Hi Fangfei, is this something you can easily fix?
Kaipo, can you give advice about how to proceed here? Is there an existing alternative to calcSequenceMass that does take into account brackets, or should Fangfei write one?
Bill
On Tue, Jun 27, 2017 at 2:06 AM, Fangfei Zhang notifications@github.com wrote:
I checked that their fragment b/y ions are matched and correct. On my crux build the AVERAGE is still 922.895569, but both AVERAGE and MONO values are incorrect for bracketed mass. It's because the current app/PredictPeptideIons.cpp(line 116:117) calls Peptide::calcSequenceMass to calculate mass which cannot deal with brackets.
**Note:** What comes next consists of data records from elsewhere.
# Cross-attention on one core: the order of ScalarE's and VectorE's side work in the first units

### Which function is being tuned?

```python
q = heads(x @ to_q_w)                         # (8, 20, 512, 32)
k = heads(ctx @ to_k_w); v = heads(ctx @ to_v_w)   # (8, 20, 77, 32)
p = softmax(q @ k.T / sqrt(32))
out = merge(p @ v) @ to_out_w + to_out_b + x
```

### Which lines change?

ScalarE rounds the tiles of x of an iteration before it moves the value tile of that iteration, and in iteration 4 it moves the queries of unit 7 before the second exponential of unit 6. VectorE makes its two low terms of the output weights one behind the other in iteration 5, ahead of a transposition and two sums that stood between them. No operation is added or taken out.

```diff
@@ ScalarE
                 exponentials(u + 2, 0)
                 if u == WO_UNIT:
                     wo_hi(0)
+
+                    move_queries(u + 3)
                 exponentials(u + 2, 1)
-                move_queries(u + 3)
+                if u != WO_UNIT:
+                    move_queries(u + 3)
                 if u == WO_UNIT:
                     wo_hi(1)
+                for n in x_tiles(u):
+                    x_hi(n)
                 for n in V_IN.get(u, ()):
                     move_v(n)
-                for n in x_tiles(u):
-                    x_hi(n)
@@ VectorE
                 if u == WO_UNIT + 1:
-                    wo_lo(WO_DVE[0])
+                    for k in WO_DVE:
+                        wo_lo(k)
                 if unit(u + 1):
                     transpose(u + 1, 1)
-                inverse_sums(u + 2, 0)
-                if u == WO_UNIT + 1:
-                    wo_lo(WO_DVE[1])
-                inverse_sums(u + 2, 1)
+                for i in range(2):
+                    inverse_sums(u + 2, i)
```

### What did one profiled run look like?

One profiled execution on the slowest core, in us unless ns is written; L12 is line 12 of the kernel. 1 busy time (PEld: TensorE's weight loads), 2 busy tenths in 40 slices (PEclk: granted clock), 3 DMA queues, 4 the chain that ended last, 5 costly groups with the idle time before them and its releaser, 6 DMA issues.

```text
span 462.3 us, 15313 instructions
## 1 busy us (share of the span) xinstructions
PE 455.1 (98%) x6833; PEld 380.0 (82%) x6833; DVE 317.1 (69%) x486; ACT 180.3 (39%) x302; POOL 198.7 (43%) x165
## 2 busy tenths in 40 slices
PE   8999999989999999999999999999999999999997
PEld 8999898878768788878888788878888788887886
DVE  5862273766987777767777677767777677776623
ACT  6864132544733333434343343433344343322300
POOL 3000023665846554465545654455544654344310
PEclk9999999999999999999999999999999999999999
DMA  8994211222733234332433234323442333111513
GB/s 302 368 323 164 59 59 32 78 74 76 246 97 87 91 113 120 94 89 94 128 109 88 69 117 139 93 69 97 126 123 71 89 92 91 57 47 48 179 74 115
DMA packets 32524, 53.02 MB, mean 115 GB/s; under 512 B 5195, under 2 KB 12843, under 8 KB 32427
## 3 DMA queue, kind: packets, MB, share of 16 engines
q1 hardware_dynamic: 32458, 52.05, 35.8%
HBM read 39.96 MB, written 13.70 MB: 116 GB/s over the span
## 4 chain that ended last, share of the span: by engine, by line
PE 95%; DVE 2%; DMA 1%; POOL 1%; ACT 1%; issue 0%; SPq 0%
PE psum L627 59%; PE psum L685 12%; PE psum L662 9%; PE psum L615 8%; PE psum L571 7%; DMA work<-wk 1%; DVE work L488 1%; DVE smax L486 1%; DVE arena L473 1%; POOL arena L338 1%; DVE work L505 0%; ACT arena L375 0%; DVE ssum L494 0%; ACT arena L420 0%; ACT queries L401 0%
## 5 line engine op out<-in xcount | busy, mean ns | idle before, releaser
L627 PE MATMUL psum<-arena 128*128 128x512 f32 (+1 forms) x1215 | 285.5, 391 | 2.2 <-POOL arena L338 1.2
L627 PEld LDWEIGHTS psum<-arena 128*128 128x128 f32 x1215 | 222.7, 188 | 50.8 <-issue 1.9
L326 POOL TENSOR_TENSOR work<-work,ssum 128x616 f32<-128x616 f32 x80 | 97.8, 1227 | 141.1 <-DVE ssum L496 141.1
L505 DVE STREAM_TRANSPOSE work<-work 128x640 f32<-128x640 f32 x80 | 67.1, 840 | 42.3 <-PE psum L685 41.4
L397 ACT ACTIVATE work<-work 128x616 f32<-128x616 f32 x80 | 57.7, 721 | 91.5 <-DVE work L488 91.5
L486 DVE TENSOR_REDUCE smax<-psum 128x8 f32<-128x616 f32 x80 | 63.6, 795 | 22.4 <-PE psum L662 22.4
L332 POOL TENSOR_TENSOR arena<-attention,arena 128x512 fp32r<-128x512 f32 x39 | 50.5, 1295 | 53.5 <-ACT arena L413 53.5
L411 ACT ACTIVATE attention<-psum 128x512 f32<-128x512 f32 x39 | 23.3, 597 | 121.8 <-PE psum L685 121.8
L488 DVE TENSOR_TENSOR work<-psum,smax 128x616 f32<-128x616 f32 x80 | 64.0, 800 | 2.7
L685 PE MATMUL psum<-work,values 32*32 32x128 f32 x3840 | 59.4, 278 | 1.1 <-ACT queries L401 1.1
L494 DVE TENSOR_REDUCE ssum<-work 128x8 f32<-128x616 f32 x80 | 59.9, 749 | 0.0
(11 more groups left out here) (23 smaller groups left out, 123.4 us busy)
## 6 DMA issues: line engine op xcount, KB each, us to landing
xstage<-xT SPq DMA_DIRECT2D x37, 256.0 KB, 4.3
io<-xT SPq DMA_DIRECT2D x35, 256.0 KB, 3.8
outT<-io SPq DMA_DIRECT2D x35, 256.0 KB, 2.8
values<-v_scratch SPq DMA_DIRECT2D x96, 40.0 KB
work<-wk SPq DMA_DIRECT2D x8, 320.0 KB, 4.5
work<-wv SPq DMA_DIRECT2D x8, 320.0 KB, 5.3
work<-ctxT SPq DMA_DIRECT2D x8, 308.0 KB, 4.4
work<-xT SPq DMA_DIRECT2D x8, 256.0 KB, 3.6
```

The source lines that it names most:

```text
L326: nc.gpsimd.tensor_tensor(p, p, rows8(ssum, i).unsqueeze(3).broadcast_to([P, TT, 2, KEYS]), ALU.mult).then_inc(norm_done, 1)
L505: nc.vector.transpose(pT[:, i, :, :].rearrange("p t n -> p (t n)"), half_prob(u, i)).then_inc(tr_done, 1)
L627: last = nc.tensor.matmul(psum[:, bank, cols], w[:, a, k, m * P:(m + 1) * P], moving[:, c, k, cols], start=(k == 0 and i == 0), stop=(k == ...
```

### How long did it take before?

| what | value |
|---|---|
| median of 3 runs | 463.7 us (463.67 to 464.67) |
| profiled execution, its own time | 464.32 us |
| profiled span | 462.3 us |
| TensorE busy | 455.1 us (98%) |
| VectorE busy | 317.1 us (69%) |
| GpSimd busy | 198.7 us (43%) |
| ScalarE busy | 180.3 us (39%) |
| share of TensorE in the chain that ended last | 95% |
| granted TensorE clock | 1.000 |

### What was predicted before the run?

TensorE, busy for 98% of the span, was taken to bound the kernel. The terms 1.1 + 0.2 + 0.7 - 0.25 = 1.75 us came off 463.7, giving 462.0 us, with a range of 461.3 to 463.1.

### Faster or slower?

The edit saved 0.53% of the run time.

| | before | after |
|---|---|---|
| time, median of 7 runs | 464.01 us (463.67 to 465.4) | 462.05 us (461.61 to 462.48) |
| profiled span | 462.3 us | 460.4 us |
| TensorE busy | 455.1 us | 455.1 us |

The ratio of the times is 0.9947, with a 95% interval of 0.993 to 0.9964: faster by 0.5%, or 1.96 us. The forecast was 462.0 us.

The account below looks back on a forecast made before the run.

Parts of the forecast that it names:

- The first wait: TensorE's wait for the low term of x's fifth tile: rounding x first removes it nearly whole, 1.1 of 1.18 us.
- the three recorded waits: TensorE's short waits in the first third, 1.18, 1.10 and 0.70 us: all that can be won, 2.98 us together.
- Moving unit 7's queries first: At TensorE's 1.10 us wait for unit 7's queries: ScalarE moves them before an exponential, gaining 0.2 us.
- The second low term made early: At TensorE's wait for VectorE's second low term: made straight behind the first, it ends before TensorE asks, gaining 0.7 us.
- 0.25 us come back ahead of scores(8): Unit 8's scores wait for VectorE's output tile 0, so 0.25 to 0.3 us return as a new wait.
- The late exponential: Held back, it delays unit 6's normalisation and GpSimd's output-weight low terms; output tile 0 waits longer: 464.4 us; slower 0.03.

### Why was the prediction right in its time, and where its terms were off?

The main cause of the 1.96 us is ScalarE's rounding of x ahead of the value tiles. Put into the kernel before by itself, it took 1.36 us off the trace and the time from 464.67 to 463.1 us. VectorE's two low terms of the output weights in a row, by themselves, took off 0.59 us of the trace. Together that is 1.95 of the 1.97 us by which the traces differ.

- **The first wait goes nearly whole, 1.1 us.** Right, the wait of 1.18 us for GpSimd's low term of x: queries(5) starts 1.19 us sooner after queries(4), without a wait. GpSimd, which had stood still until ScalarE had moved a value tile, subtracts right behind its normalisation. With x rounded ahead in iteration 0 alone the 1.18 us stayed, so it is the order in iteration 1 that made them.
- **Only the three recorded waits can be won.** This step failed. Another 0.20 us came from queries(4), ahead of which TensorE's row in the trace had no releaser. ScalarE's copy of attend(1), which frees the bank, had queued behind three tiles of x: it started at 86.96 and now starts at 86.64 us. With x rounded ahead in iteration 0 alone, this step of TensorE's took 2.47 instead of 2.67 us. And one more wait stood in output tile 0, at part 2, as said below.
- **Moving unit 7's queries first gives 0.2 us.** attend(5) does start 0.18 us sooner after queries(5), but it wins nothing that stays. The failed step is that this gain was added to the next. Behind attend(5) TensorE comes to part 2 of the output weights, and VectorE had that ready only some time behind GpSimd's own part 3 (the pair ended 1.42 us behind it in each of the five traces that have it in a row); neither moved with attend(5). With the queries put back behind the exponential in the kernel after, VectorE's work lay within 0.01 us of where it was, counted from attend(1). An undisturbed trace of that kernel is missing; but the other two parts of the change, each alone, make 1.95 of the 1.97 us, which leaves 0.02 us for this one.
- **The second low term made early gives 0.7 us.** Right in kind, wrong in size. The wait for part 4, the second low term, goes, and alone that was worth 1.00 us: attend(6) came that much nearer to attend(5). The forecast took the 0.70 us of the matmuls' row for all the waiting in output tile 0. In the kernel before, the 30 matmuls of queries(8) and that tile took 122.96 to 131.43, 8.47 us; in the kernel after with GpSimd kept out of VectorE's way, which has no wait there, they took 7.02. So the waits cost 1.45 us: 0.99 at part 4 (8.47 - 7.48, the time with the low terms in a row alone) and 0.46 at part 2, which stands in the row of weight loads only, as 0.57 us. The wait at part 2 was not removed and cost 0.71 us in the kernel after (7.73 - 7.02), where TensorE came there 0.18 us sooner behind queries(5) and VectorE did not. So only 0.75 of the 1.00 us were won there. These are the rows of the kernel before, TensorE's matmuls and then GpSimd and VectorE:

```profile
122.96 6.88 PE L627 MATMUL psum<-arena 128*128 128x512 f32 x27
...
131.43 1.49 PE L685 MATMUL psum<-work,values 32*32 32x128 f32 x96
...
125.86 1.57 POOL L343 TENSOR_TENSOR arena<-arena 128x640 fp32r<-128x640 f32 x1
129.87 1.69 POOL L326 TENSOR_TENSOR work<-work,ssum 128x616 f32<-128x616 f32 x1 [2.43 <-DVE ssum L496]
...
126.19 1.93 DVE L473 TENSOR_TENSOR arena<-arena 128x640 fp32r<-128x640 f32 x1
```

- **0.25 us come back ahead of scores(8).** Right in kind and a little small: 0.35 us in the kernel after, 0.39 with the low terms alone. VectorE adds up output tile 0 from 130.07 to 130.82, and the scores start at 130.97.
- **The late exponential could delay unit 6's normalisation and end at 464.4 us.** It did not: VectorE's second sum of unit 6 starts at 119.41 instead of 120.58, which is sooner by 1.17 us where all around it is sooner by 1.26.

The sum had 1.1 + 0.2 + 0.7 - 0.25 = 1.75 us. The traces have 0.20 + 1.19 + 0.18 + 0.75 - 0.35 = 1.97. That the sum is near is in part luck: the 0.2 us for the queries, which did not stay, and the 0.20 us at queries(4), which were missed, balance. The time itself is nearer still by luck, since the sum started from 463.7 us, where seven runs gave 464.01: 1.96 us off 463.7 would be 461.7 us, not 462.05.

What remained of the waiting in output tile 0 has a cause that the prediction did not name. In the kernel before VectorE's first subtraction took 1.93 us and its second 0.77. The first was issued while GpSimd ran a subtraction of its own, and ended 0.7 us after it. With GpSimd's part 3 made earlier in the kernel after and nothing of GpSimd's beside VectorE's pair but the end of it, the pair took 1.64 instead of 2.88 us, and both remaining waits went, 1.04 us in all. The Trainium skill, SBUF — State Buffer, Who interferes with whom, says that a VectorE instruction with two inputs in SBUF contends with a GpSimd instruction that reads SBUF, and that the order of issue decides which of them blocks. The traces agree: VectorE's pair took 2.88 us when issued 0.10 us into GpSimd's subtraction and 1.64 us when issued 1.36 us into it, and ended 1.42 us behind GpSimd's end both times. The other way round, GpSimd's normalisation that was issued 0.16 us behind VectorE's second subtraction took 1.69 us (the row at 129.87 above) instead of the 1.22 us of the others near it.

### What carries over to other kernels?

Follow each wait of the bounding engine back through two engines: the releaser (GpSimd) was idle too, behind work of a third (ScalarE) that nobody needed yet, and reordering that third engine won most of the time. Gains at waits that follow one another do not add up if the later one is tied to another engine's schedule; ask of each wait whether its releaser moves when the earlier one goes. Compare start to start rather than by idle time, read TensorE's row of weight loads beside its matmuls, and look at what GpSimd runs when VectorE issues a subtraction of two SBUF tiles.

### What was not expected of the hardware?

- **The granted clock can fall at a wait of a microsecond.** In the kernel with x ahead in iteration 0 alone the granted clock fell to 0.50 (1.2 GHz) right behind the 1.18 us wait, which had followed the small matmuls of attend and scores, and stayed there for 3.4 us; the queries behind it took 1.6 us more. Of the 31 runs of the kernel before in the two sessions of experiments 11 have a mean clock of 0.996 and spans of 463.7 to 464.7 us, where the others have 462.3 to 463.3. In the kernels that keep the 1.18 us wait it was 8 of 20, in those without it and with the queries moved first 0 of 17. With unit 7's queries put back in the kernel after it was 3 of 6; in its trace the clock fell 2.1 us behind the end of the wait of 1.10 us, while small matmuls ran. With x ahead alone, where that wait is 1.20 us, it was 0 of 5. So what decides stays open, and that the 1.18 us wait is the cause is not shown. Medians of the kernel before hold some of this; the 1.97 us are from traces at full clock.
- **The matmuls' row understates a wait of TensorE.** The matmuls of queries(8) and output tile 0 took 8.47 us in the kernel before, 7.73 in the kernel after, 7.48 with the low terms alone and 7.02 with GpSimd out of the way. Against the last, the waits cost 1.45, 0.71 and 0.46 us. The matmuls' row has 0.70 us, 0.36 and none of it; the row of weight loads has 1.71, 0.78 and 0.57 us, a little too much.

— You are receiving this because you are subscribed to this thread. Reply to this email directly, view it on GitHub https://github.com/crux-toolkit/crux-toolkit/issues/389#issuecomment-311215446, or mute the thread https://github.com/notifications/unsubscribe-auth/AFieqNGifl2Eo1afB9pf0sngc_nenmBxks5sIEeUgaJpZM4N1Gl1 .
I actually just recently added a method that I think will work here, it is defined at src/model/Modification.cpp with the signature void Modification::FromSeq(const string& seq, string* outSeq, vector<Modification>* outMods)
. It takes a sequence as a string and returns the unmodified sequence and a vector of the modifications.
for example:
string unmodifiedSequence;
vector<Modification> mods;
Modification::FromSeq(peptide_sequence, &unmodifiedSequence, &mods);
Then we can call Peptide::calcSequenceMass
on the unmodified sequence, and loop over the vector of modifications and sum the masses and add it, something like this:
FLOAT_T averageMass = Crux::Peptide::calcSequenceMass(unmodifiedSequence, AVERAGE);
FLOAT_T monoMass = Crux::Peptide::calcSequenceMass(unmodifiedSequence, MONO);
for (vector<Modification>::const_iterator i = mods.begin(); i != mods.end(); i++) {
averageMass += i->DeltaMass();
monoMass += i->DeltaMass();
}
It would be nice if the user could specify modifications (in brackets) when the peptide is specified on the command line.
Kaipo, can you comment on how difficult this would be to do?